Sulphited Fatliquor

Minyak VS Fatliquor


Assalamu'alaikum wr wb,

Kali ini kami akan membahas tentang fatliquor. Fatliquor merupakan salah satu bahan kimia yang digunakan pada proses pengolahan kulit yang fungsi utamanya sebagai lubrikasi. Bahan ini juga sering digunakan untuk menambah kelemasan kulit. Seperti pada pemabahsan sebelumnya bahan baku pembuatan fatliquor bisa berasal dari minyak nabati maupun hewani, bisa juga dari mineral ataupun sintetis. Untuk struktur kimianya ada minyak jenuh dan tidak jenuh. Tetapi apakah semua minyak bisa dibuat jadi sulpihted fatliquor?

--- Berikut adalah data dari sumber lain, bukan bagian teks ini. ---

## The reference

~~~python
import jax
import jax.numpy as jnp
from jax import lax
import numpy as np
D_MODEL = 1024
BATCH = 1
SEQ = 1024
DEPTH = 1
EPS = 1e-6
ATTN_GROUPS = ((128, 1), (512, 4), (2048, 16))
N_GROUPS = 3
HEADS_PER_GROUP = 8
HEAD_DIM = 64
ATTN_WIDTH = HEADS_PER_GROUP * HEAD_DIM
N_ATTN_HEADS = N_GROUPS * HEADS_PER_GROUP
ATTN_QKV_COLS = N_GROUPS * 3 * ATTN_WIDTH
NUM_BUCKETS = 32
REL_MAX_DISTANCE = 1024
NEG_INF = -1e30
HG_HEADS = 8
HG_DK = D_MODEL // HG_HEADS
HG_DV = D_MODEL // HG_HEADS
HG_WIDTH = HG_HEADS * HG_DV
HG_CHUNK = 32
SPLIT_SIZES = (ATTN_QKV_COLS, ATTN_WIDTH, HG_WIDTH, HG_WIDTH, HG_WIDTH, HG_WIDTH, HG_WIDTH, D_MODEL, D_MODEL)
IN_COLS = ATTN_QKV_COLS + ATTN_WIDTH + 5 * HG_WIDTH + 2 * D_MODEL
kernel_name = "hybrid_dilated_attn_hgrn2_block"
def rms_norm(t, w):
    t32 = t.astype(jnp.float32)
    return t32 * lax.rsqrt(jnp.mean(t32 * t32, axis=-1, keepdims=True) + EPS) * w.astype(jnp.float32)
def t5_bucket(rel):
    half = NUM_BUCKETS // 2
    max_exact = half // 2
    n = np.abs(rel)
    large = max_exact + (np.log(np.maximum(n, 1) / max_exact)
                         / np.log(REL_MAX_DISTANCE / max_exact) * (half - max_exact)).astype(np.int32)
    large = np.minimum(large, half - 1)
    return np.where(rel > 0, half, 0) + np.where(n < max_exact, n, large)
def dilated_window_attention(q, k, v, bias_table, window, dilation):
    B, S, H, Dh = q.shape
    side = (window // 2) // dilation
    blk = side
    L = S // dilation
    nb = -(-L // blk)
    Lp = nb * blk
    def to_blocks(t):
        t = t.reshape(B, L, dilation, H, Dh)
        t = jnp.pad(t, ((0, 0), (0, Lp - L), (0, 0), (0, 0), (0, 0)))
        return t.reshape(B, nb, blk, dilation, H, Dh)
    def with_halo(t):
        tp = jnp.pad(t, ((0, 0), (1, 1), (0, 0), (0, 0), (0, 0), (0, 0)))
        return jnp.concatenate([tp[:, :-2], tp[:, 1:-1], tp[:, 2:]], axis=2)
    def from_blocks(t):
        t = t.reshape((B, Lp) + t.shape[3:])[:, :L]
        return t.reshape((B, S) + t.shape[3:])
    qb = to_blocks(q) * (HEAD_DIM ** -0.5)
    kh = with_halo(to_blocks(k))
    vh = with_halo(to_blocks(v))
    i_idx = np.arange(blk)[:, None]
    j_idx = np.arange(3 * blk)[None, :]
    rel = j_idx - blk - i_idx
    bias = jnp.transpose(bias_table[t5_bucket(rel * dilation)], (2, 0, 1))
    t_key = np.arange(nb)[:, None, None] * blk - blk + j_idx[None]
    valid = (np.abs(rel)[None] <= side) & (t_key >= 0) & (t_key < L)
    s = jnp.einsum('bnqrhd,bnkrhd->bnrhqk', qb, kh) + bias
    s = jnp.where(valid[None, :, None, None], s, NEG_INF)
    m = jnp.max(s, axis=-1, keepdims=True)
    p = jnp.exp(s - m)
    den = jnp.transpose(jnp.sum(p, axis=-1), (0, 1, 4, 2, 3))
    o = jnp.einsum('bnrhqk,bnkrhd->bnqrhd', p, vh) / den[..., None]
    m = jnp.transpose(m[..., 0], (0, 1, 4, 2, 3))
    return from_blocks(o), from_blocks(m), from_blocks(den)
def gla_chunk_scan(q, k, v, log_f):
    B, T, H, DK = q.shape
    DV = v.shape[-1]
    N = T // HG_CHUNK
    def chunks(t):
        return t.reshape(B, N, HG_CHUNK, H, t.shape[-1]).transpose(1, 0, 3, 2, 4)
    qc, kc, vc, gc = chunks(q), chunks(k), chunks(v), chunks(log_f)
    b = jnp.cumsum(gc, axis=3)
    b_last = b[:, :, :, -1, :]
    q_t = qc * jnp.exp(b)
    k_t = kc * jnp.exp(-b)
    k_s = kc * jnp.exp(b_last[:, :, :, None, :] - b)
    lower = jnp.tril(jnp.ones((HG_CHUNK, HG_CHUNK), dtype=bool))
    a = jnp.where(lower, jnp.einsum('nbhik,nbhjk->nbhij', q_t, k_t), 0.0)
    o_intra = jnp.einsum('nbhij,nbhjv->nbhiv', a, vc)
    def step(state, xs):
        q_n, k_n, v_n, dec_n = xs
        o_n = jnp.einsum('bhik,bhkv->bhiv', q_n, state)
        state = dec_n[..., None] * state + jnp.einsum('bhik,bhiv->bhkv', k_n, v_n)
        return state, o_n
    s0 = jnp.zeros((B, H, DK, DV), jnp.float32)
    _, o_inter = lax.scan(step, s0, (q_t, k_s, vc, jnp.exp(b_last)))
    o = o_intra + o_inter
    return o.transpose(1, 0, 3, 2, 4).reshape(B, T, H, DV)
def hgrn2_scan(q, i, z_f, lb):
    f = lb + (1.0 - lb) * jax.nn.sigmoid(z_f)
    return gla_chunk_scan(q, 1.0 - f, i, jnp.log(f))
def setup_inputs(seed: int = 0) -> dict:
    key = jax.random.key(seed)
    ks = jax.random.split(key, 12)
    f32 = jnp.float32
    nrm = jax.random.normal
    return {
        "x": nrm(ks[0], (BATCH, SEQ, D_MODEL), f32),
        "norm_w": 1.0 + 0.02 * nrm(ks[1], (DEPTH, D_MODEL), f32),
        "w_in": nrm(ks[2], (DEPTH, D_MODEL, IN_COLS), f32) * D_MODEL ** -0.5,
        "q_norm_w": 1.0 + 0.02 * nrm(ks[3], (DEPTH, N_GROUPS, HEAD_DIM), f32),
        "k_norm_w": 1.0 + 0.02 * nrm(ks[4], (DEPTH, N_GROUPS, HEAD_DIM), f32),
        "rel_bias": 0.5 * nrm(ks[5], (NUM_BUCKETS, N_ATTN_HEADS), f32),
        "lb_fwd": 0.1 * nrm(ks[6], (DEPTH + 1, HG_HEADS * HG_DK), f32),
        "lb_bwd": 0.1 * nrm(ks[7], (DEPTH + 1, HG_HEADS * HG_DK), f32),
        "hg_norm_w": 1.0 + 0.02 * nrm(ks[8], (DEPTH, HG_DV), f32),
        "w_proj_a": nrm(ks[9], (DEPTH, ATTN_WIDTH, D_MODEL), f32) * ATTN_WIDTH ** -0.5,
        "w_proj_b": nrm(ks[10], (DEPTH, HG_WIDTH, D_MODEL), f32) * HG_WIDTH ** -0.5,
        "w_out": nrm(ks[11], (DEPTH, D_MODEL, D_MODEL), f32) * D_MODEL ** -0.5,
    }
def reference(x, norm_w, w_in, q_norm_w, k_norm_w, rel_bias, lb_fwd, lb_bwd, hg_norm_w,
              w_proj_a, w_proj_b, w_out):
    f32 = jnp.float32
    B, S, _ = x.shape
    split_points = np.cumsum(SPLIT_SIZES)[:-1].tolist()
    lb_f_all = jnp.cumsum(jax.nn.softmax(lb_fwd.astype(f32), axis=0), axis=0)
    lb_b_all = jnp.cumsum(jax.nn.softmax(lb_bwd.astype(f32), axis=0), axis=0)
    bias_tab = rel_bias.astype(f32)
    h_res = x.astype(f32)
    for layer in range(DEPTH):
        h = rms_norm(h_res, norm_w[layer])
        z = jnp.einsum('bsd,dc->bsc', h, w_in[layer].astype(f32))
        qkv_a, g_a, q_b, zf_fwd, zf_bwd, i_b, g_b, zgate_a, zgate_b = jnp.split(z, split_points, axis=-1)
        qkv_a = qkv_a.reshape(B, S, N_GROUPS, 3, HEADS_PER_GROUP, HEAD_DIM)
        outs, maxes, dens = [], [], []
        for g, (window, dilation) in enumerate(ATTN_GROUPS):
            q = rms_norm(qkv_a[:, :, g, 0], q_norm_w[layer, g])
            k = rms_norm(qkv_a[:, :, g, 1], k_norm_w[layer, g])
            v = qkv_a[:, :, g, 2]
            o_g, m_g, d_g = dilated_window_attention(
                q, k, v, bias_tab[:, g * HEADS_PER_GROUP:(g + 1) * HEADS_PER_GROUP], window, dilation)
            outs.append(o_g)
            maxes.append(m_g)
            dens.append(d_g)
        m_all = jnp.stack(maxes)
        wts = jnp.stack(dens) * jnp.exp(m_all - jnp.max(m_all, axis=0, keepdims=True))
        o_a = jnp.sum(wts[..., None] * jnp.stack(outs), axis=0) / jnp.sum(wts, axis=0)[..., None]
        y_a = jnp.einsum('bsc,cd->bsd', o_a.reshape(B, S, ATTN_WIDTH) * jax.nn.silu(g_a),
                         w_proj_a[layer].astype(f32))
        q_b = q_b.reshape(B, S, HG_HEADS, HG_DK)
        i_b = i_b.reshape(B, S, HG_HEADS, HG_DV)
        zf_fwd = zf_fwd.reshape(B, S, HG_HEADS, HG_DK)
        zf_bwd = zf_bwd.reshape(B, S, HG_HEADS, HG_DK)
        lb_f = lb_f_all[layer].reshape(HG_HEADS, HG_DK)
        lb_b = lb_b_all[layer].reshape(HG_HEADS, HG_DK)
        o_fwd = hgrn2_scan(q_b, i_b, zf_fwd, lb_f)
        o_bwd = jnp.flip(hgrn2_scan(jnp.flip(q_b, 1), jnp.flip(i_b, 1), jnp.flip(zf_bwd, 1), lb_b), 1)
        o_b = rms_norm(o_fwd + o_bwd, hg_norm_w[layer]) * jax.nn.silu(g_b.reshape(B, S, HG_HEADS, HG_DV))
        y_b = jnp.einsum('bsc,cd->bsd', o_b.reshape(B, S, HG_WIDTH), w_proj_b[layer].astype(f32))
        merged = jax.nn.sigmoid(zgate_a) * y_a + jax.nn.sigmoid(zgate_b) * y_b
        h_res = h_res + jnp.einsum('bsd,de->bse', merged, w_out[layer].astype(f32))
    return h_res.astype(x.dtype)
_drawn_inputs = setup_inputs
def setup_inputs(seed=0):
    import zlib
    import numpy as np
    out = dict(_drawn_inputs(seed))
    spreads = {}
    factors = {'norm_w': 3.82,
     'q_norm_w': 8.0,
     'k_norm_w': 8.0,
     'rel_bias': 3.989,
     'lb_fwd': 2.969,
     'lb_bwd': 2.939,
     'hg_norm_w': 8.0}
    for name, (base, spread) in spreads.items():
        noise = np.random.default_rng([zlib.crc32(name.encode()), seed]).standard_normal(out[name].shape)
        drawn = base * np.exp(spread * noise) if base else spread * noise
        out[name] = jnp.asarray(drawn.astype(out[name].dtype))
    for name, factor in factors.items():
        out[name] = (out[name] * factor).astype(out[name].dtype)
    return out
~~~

Salah satu proses pembuatan fatliquor adalah dengan sulfatasi yaitu menambah gugus sulfat pada minyak dengan jalan mereaksikan minyak dengan asam sulfat sehingga minyak mempunyai gugus polar sulfat yang dapat bercampur dengan air dan nantinya dapat berikatan dengan kulit. Kelemahan dari penggunaan asam sulfat sebagai pereaksi adalah sifatnya yang korosif. Maka kami mencoba membuat sulphited fatliquor dengan mereaksikan castor oil atau minyak jarak dengan sodium metabisulfit (N2S2O5). Selain prosesnya lebih aman, sulphited fatliquor emulsinya lebih stabil jika dibandingkan dengan sulphated fatliquor.

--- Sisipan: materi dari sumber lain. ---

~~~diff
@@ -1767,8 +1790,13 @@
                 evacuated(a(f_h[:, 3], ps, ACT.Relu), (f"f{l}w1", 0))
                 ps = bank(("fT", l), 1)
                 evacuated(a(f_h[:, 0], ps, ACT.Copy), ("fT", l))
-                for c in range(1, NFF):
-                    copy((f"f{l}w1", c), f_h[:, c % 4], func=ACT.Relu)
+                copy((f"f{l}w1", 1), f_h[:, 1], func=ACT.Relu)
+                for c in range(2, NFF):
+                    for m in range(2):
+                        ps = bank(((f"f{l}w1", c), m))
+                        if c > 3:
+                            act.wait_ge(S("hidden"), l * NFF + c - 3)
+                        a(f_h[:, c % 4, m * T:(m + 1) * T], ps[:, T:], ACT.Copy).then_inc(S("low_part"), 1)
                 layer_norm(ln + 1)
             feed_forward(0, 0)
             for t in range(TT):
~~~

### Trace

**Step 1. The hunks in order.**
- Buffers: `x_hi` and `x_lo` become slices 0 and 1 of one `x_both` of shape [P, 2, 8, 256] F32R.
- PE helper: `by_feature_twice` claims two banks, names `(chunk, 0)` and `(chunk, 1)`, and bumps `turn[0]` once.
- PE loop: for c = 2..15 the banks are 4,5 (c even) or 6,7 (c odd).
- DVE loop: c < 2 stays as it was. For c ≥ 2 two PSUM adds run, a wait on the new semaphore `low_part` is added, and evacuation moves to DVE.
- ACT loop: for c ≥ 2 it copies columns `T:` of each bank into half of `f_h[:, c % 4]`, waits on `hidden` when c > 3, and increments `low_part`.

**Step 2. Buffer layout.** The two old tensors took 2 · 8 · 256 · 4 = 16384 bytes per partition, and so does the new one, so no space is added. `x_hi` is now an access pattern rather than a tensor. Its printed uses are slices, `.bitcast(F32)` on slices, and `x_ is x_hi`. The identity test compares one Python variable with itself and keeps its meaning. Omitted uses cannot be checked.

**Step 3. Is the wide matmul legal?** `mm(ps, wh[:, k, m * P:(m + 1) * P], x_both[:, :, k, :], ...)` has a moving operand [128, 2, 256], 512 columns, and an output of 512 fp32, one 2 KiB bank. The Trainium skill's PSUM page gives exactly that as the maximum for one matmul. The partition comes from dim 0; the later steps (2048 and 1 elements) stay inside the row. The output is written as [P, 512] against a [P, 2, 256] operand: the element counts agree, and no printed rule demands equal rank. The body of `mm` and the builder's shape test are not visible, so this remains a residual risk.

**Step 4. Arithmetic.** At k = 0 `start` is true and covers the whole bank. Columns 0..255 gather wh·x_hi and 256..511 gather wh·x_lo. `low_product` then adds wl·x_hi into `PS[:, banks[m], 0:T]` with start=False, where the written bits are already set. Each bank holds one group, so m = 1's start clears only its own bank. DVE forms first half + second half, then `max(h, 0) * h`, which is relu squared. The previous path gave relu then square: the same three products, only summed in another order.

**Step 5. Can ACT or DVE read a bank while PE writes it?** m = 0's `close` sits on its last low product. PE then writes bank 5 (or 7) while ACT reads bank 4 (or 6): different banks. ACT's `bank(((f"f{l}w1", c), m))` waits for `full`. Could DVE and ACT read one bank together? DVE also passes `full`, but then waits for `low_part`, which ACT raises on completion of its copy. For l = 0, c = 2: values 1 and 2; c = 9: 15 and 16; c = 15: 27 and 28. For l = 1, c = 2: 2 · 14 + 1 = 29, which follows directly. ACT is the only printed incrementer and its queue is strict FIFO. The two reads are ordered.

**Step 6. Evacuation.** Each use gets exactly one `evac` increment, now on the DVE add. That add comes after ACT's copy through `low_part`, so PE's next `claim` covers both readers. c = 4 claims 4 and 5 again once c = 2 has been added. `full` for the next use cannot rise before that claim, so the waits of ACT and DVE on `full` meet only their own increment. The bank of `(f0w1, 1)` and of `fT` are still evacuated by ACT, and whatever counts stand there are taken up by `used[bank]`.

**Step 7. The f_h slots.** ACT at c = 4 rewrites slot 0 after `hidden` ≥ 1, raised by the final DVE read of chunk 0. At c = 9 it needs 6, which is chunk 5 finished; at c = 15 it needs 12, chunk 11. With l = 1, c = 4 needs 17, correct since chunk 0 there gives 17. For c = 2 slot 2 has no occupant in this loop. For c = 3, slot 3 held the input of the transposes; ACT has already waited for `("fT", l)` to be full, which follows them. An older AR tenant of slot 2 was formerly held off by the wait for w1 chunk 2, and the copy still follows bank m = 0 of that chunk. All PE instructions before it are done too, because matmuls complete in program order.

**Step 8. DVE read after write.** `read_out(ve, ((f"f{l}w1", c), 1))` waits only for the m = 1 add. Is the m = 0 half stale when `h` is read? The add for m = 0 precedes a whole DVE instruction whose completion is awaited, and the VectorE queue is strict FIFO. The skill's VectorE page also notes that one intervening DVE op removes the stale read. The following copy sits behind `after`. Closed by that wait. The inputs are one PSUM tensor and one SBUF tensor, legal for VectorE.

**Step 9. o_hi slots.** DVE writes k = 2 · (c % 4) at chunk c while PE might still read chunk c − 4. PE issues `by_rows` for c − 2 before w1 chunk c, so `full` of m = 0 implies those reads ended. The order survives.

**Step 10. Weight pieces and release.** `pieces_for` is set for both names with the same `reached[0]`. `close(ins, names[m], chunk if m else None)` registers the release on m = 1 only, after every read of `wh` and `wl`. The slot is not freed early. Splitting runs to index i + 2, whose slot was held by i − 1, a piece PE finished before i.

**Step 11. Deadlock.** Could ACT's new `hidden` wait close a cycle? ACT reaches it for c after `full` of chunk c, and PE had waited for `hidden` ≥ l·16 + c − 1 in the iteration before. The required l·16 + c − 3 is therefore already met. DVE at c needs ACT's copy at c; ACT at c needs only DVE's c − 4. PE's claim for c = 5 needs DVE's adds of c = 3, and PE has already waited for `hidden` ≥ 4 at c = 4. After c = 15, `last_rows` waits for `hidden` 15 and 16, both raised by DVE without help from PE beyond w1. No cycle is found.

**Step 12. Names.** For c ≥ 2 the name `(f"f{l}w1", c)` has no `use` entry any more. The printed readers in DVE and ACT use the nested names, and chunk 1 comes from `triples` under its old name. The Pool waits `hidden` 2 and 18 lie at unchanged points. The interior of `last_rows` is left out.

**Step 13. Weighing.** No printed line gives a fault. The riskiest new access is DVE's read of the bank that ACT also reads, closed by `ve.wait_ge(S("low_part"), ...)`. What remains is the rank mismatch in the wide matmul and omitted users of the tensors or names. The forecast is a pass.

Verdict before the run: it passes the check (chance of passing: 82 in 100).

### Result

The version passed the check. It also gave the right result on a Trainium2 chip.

Proses pembuatan sulphited fatlqiuor dari bahan castor oil adalah dengan menambahkan sodium metabisulfit dengan bantuan air pada suhu 60-70 0C selama kurang lebih 4 jam. Pada saat penambahan air, sodium metabisulfit akan terlarut membentuk sodium bisulfit (NaHSO3). Gugus sulfit yang terbentuk akan berikatan dengan minyak pada ikatan rangkap rantai karbon asam lemaknya.

Untuk memastikan apakah percobaan berhasil maka dilakukan pengujian. Pengujian yang pertama adalah kelarutannya terhadap air untuk memastikan apakah fatliquor bisa bercampur dengan air atau tidak. Pengujian dibandingkan dengan minyak murni castor oil (minyak jarak). Minyak murni akan tetap terpisah jika ditambahkan dengan air hangat. Walaupun pada awalnya bisa bercampur, tetapi jika didiamkan akan tetap menjadi dua lapisan cairan. Hal ini dikarenakan minyak bersifat nonpolar sedangkan air bersifat polar. Sedangkan sulphited hasil percobaan kami dapat bercampur baik dengan air dan tidak terpisah. 

Untuk mengetahui apakah sulphated atau sulphited fatliquor, kami melakukan uji FTIR (Fourier Transform Infra Red) baik pada minyak murni castor oil (minyak jarak) dan fatliquor buatan kami. Dari hasil spektrum uji FTIR, kami menanyakan ke GPT. Kesimpulan jawabannya memang hasil fatliquor yang kami buat adalah sulphited fatliquor bukan sulphated fatliquor.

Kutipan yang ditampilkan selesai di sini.